One of the most powerful takeaways from our conversation was about avoidance.
When people develop chronic pain, they start making a list of “I can’t” activities.
❌ “I can’t run anymore.”
❌ “I can’t sit for too long.”
❌ “I can’t pick up my grandkids.”
Before they know it, their world shrinks—not because of actual physical limitations, but because of fear. Dr. Furlan sees this all the time in her clinic. “Avoidance creates more disability than the pain itself,” she explained.
And here’s the kicker: the more you avoid movement, the worse your pain becomes.
It’s the same phenomenon we see in ICU patients who lose muscle mass after just five days of bed rest. If you don’t use it, you lose it—and in chronic pain, that applies to confidence, function, and mobility.
So, Is There Hope?
Absolutely. Dr. Furlan has seen lifelong chronic pain sufferers reclaim their lives—not with a single magic fix, but by gradually rewiring their nervous systems, addressing underlying stress, and re-engaging with life.
For some, this means learning to trust movement again. For others, it’s learning to process past traumas. For many, it’s simply understanding pain differently—not as a terrifying signal of damage, but as something that can be nudged, managed, and ultimately turned down.

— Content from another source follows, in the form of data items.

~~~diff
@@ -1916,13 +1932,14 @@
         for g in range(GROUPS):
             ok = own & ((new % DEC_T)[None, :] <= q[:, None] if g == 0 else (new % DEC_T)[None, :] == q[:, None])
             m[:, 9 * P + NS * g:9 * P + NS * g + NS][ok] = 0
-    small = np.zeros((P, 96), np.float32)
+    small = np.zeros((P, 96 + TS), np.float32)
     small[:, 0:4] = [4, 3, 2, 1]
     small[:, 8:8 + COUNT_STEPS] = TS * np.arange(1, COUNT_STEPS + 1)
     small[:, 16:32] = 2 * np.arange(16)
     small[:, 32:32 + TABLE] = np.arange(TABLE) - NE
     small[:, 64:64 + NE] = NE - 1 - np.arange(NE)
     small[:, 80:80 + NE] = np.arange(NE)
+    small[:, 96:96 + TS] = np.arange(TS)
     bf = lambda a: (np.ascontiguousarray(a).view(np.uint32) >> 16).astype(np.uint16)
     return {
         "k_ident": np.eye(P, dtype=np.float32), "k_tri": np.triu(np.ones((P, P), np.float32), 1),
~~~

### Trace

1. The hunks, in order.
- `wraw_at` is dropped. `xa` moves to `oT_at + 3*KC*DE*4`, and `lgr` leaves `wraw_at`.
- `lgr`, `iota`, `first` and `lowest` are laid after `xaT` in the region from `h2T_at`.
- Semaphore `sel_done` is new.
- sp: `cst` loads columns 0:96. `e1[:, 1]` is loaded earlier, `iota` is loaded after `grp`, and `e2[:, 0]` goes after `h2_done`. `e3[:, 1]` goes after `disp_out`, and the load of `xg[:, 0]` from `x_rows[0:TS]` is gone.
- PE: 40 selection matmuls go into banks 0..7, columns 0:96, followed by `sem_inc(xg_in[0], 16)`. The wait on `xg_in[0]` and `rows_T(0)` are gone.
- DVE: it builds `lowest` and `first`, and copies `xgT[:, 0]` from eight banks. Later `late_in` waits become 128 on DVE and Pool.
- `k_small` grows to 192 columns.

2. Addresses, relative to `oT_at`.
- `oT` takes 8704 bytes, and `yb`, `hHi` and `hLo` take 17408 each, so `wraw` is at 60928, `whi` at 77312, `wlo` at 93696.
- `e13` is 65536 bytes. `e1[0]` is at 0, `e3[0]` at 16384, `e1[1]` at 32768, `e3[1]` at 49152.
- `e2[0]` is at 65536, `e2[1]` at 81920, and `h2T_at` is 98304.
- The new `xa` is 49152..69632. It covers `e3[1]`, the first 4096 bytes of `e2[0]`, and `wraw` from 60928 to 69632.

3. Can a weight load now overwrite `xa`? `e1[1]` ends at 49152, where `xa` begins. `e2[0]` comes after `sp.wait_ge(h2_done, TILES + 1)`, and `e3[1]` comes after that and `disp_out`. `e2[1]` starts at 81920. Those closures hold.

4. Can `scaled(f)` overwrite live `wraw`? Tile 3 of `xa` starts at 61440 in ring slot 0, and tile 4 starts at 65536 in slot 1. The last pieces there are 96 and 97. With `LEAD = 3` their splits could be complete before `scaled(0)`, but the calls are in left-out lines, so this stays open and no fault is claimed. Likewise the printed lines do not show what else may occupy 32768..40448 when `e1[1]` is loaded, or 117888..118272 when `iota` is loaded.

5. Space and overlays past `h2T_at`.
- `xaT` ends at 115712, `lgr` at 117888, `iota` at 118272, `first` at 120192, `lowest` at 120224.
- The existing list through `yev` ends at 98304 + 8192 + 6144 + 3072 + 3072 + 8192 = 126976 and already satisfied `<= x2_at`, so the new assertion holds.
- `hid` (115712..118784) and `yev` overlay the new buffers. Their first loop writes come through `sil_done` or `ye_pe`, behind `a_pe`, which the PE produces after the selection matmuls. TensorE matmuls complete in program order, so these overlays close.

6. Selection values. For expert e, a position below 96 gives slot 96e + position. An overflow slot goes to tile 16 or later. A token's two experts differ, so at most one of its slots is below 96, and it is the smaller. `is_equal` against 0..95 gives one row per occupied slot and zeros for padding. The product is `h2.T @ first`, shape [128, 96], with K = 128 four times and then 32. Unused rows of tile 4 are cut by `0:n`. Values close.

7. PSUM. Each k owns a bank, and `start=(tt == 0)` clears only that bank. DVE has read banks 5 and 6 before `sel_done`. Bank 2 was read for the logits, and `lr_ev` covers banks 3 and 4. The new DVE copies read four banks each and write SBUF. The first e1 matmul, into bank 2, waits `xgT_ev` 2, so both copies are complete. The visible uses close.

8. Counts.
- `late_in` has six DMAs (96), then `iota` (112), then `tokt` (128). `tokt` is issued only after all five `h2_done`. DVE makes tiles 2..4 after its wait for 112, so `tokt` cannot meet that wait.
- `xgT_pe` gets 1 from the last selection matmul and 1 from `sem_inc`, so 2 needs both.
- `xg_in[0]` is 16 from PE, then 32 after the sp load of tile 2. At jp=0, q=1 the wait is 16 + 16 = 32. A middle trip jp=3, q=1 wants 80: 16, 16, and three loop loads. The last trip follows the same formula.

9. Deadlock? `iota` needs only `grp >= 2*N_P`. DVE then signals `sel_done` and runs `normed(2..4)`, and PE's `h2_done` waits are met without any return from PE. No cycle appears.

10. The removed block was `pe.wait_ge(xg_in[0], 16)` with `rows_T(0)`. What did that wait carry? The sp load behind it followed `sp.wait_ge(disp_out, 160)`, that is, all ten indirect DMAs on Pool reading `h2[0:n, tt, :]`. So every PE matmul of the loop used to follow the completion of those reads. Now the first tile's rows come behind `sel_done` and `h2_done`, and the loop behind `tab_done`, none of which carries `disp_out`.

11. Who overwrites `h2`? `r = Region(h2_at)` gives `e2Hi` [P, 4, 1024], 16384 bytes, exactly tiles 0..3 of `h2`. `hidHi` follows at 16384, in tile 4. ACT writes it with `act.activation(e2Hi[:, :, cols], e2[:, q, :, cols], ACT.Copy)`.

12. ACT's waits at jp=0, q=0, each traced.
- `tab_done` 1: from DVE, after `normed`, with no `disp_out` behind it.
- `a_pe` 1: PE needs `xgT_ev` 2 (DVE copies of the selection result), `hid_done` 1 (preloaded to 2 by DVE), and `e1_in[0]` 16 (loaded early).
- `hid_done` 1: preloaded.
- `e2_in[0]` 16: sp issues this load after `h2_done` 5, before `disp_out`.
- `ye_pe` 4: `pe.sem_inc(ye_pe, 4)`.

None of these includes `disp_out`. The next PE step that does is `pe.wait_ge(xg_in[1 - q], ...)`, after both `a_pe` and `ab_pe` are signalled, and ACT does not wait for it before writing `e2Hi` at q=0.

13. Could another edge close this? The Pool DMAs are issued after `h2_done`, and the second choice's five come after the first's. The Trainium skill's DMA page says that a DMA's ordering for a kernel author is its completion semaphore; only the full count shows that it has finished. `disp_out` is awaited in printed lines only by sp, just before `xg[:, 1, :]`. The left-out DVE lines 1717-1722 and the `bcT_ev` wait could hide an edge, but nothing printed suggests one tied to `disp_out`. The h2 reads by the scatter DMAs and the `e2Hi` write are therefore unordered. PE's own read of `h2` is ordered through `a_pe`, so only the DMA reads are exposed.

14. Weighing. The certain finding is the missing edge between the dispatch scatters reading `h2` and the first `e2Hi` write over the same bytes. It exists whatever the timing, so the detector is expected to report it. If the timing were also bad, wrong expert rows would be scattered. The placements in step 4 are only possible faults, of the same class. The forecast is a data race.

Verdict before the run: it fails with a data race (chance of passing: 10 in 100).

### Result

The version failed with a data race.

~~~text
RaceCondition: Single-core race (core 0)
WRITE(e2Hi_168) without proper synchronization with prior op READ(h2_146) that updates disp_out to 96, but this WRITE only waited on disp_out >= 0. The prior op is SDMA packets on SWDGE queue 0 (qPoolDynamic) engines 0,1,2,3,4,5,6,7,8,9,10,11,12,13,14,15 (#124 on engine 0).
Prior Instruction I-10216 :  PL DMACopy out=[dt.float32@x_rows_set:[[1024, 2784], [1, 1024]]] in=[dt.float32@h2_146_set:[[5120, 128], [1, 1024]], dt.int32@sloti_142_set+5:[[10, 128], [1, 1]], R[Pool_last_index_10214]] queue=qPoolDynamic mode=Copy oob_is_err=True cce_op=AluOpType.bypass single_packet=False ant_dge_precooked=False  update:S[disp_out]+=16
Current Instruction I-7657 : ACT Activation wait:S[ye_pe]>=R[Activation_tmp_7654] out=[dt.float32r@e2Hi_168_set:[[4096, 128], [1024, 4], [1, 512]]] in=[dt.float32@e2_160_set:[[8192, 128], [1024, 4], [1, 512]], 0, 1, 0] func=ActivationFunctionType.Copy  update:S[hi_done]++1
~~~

My Takeaway? I’m Taking a Walk.
After this conversation, I did what any sensible person would do: I went for a mindful walk. No phone, no podcasts, no email checking—just walking, breathing, noticing. And you know what? My neck pain actually felt better.
Coincidence? Maybe.
But I think Dr. Furlan is onto something.
So, if you’re someone who’s been carrying around nagging pain, consider this: maybe your body isn’t just broken. Maybe it’s trying to tell you something.
And maybe, just maybe, the way out of chronic pain isn’t in a bottle, but in the way we move, breathe, eat, and think.
So go ahead—breathe, stretch, walk a little. Your brain might just thank you.